Jones figures about 35 percent of his bedbug jobs are in private residences, typically of people who travel. Or people whose house guests do.

"It goes both ways. You can go and get them, or you can have them brought to you."

BED, BUGS & BEYOND

About the size of an apple seed, bedbugs are reddish brown, oval shaped and flat-bodied -- unless they're all plumped up after a meal. During the day, they hide in mattress seams, on bed frames, behind headboards and in sundry other cracks and crevices.

At night, lights out is like a dinner bell for these parasites.

"They can travel pretty fast," Jones said. "Unbelievably fast."

Waking up to red bumps could mean you've shared your bed with bugs, although not everyone reacts to the bites right away, or even at all.

Kim Rogers of Fairbanks reacted. She woke up in a room in Thailand with itchy red bites across her thighs, which she assumed were the work of bedbugs. She assumed enough to mention them in her wedding vows as she spoke of the highs and lows of travel with her now-husband, David Cory.

"From lavish accommodations to a bedbug-infested guest house. ..."

Afterward, her brother-in-law commented that this was the first wedding ceremony he'd ever attended where the topic of bedbugs came up.

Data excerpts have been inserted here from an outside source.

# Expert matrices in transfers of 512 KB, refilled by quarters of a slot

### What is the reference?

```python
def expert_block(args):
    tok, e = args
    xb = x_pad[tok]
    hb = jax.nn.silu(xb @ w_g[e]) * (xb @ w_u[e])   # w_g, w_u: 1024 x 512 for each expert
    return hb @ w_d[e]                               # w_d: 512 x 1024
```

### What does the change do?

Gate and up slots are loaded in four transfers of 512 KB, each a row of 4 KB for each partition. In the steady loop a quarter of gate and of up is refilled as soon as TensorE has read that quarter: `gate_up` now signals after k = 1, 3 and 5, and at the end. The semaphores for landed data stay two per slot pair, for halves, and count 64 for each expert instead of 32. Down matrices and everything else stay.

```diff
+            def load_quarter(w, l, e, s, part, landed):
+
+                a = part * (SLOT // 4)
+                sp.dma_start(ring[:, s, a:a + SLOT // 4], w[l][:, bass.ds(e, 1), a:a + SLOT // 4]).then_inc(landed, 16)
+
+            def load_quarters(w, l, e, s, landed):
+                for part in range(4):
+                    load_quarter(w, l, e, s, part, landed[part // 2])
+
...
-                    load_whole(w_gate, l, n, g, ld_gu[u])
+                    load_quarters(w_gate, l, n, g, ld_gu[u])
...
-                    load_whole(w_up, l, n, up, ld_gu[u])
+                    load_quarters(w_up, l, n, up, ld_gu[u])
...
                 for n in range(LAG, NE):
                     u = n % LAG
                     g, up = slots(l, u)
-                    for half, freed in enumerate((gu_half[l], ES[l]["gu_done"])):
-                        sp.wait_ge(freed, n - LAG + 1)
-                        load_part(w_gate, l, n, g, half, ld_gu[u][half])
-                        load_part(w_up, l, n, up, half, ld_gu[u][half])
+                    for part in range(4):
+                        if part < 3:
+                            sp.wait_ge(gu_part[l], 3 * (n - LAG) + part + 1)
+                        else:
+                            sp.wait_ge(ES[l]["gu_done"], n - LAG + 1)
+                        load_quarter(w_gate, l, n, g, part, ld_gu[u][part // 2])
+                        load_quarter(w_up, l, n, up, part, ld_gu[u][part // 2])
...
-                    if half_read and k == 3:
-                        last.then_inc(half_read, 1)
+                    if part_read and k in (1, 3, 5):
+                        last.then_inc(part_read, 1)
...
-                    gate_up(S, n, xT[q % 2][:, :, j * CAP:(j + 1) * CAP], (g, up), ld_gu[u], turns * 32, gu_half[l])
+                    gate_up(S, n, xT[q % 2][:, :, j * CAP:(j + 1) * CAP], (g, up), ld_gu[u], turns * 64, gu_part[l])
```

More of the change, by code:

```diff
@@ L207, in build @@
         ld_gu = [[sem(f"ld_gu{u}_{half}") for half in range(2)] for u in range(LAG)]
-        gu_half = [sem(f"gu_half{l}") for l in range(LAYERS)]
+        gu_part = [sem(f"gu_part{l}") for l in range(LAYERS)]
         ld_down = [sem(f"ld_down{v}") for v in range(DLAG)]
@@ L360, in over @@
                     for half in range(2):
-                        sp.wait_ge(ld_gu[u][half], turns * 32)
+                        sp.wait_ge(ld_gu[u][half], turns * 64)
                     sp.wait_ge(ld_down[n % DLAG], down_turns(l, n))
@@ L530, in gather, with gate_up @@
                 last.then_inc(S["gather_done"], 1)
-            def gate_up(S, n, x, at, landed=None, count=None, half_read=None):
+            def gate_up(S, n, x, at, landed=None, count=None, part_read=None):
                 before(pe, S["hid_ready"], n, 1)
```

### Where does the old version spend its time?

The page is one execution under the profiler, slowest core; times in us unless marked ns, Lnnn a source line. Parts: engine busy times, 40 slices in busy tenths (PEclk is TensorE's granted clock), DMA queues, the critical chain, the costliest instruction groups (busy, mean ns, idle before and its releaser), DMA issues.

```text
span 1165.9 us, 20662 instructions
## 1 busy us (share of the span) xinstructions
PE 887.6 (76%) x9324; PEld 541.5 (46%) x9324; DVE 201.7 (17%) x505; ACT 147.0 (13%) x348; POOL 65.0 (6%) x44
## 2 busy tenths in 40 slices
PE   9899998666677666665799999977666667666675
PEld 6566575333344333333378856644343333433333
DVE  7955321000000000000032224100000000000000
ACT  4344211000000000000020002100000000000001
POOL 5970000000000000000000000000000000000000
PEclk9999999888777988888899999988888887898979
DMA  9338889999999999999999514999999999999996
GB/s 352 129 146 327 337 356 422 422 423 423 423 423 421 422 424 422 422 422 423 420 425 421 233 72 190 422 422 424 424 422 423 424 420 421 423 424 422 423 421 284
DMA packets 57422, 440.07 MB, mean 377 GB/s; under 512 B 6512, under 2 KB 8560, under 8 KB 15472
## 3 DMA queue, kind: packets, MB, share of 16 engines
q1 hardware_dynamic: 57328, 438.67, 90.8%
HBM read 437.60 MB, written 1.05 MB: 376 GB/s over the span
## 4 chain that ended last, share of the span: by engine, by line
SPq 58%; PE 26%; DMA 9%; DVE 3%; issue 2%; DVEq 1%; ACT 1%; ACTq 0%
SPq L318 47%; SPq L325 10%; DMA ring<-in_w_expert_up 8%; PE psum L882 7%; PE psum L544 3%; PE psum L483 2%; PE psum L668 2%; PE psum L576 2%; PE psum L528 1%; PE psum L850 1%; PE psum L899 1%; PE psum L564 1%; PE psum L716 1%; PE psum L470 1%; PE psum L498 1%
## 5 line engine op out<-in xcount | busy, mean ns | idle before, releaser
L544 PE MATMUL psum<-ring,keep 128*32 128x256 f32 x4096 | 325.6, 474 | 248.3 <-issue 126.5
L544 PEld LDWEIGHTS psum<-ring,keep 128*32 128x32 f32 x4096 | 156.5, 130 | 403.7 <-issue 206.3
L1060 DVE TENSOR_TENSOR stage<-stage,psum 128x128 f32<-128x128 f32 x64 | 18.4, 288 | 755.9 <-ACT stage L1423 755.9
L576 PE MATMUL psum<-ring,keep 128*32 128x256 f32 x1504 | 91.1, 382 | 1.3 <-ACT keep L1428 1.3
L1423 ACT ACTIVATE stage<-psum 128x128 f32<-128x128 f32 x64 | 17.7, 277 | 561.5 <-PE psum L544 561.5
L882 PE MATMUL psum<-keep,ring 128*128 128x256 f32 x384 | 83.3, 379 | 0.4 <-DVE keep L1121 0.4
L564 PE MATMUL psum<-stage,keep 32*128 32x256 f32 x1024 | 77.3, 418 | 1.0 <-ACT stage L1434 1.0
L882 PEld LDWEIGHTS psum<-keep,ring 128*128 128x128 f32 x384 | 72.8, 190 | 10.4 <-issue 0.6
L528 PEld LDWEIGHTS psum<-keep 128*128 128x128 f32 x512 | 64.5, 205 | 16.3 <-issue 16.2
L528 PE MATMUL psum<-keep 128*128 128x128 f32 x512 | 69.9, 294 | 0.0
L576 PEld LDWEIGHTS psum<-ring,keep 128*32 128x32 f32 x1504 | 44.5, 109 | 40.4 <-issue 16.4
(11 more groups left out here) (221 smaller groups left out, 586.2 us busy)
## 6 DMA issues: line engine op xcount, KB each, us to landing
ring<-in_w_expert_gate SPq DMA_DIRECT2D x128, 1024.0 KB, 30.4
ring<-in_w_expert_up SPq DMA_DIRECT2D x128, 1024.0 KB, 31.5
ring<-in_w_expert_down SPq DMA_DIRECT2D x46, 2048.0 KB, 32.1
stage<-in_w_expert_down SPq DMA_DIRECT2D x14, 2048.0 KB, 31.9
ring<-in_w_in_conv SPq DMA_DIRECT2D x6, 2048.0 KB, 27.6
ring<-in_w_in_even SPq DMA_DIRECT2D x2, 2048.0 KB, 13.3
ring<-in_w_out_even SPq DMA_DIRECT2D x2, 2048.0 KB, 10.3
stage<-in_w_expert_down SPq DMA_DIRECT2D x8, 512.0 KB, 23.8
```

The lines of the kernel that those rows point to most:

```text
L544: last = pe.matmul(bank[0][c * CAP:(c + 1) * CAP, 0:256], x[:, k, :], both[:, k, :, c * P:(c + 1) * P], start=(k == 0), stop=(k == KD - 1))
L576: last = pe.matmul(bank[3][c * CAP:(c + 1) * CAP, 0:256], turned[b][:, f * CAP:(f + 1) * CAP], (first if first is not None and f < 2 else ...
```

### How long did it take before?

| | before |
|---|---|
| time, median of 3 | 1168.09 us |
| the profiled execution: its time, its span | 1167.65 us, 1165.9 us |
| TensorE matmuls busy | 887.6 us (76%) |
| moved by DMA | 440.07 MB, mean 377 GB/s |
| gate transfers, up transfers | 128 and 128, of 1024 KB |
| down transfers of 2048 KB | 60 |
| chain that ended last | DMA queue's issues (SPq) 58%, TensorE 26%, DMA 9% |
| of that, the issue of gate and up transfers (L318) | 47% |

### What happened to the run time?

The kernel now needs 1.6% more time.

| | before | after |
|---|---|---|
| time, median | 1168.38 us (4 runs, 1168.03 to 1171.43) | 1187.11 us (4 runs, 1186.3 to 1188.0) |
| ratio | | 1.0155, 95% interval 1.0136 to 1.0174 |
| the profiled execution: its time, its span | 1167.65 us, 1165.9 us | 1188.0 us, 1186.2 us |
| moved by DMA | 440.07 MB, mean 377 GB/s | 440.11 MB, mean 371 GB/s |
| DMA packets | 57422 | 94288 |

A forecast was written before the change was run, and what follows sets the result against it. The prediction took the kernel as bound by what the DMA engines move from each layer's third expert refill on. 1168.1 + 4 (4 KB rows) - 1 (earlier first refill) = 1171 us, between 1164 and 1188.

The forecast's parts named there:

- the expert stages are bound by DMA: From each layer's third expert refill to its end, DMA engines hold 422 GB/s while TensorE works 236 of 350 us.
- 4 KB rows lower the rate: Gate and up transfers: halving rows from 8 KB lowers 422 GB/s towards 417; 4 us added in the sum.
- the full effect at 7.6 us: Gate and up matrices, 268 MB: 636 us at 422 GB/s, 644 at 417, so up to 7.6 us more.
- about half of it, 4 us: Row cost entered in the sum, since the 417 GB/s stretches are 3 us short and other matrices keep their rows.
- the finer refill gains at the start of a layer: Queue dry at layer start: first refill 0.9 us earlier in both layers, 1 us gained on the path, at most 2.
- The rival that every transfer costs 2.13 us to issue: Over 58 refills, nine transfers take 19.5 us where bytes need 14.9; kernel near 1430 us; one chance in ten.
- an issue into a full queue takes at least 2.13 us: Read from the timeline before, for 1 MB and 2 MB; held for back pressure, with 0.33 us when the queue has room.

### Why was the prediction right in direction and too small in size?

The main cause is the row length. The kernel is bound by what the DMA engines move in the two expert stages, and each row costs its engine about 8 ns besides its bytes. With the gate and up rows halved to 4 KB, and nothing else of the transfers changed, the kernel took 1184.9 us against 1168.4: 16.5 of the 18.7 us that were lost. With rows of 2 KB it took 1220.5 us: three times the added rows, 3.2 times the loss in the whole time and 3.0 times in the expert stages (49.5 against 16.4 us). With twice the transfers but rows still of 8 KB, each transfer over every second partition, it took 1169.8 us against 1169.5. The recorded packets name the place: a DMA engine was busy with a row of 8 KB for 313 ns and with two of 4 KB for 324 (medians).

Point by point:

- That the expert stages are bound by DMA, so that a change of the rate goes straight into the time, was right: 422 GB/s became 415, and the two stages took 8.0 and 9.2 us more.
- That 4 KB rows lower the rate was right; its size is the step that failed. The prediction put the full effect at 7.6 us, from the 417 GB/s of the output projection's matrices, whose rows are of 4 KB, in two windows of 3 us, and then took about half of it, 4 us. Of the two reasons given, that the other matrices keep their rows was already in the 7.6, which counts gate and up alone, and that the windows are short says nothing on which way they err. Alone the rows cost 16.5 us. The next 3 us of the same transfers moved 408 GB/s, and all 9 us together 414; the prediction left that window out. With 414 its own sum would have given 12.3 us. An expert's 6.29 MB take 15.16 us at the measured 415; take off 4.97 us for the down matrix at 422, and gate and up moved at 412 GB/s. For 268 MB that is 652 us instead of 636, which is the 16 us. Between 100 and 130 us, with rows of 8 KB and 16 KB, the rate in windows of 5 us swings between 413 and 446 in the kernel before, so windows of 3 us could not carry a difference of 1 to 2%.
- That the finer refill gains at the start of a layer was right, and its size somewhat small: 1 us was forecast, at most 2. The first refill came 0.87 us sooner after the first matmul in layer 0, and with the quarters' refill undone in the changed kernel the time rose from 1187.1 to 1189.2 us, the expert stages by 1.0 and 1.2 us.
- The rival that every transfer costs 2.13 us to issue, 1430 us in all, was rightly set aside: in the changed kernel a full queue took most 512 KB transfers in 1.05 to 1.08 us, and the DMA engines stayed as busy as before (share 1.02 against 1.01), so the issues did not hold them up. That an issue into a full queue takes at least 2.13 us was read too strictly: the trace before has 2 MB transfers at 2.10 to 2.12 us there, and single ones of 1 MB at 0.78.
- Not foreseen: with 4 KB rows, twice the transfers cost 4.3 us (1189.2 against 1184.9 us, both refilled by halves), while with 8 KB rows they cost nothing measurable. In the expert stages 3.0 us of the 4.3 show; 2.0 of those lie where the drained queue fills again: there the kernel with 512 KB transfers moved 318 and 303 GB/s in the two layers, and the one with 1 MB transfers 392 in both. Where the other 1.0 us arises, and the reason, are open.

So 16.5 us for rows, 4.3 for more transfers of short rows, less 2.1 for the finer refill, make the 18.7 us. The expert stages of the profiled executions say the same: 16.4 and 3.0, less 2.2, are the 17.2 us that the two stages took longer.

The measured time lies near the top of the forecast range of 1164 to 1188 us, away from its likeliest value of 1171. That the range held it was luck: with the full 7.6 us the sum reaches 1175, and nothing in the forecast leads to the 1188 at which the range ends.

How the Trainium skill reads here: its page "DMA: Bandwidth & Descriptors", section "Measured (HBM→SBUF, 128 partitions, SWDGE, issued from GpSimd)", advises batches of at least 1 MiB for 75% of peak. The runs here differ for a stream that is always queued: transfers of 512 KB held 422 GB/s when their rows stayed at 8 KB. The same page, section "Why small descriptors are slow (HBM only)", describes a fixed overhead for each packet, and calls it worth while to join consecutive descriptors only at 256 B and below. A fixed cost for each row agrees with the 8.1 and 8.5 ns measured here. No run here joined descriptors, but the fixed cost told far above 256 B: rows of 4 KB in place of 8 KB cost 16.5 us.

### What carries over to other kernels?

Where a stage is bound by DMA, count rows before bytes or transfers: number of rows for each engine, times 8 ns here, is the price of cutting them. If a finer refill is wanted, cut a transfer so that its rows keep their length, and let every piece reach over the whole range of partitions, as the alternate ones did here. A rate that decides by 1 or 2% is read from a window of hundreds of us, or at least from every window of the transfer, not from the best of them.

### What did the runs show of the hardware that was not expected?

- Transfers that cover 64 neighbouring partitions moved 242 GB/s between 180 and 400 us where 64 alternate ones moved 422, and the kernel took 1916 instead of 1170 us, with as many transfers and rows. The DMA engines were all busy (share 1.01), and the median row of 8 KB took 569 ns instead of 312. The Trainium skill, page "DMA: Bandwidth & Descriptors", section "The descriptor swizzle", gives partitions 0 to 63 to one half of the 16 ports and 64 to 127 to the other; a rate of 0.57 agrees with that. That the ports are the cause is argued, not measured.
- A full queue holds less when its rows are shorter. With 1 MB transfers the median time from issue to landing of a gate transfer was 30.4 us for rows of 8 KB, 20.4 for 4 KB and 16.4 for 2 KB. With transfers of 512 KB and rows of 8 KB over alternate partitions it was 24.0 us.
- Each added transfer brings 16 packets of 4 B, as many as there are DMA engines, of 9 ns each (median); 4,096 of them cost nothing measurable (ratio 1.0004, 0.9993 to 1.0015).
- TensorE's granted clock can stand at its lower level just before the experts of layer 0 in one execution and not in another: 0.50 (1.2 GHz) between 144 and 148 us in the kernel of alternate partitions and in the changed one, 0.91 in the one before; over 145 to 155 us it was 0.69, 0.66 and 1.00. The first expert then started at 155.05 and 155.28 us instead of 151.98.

Besides bumps, other clues are tiny dark spots on the sheets or along mattress piping and other bedbug hideouts.

"Fecal material," as Jones calls it.

Disgusting is right.

This bedbug situation caught the country off guard.

"Until 2000, there were almost no chemicals labeled to spray for bedbugs," Jones said. "It took industry almost three years to re-suit up."

There are now nontoxic monitoring systems and several EPA-approved insecticides available for home and commercial use. There are even bedbug-sniffing dogs. Home remedies, like tossing infested items into a freezer for several days, can help. Frenetic cleaning too. But if you nail the adults and miss the eggs, you'll be beaucoup in newborn bedbugs two weeks later.

On commercial jobs, Jones urges clients to put infested rooms in lockdown for two weeks. His technicians would then supervise a thorough cleaning, from bedding to carpets, drapes, even pictures on the wall. In some cases, mattresses need to be tossed.

Depending on the room -- its furnishings and other potential hideouts -- technicians would fog, spray or dust with insecticides, then return two weeks later for any newly hatched bugs.

Although most chemicals in the pest-control arsenal are safe for humans within two hours of application, Jones said, he recommends people stay away for 24.

Now that bedbugs are back, checking into a hotel as the spouse of a pest control man can't be a whole lot of fun these days.

"My wife, the first thing she does is pull the sheets off the mattress," Jones says. "She'll slide the mattress back and look at the box spring, slide the box spring back and look at the frame. If she doesn't find anything, well then, we're good for that room.

"If we find blood on the mattress, if we find fecal material, if we find live or dead insects, we're out of there."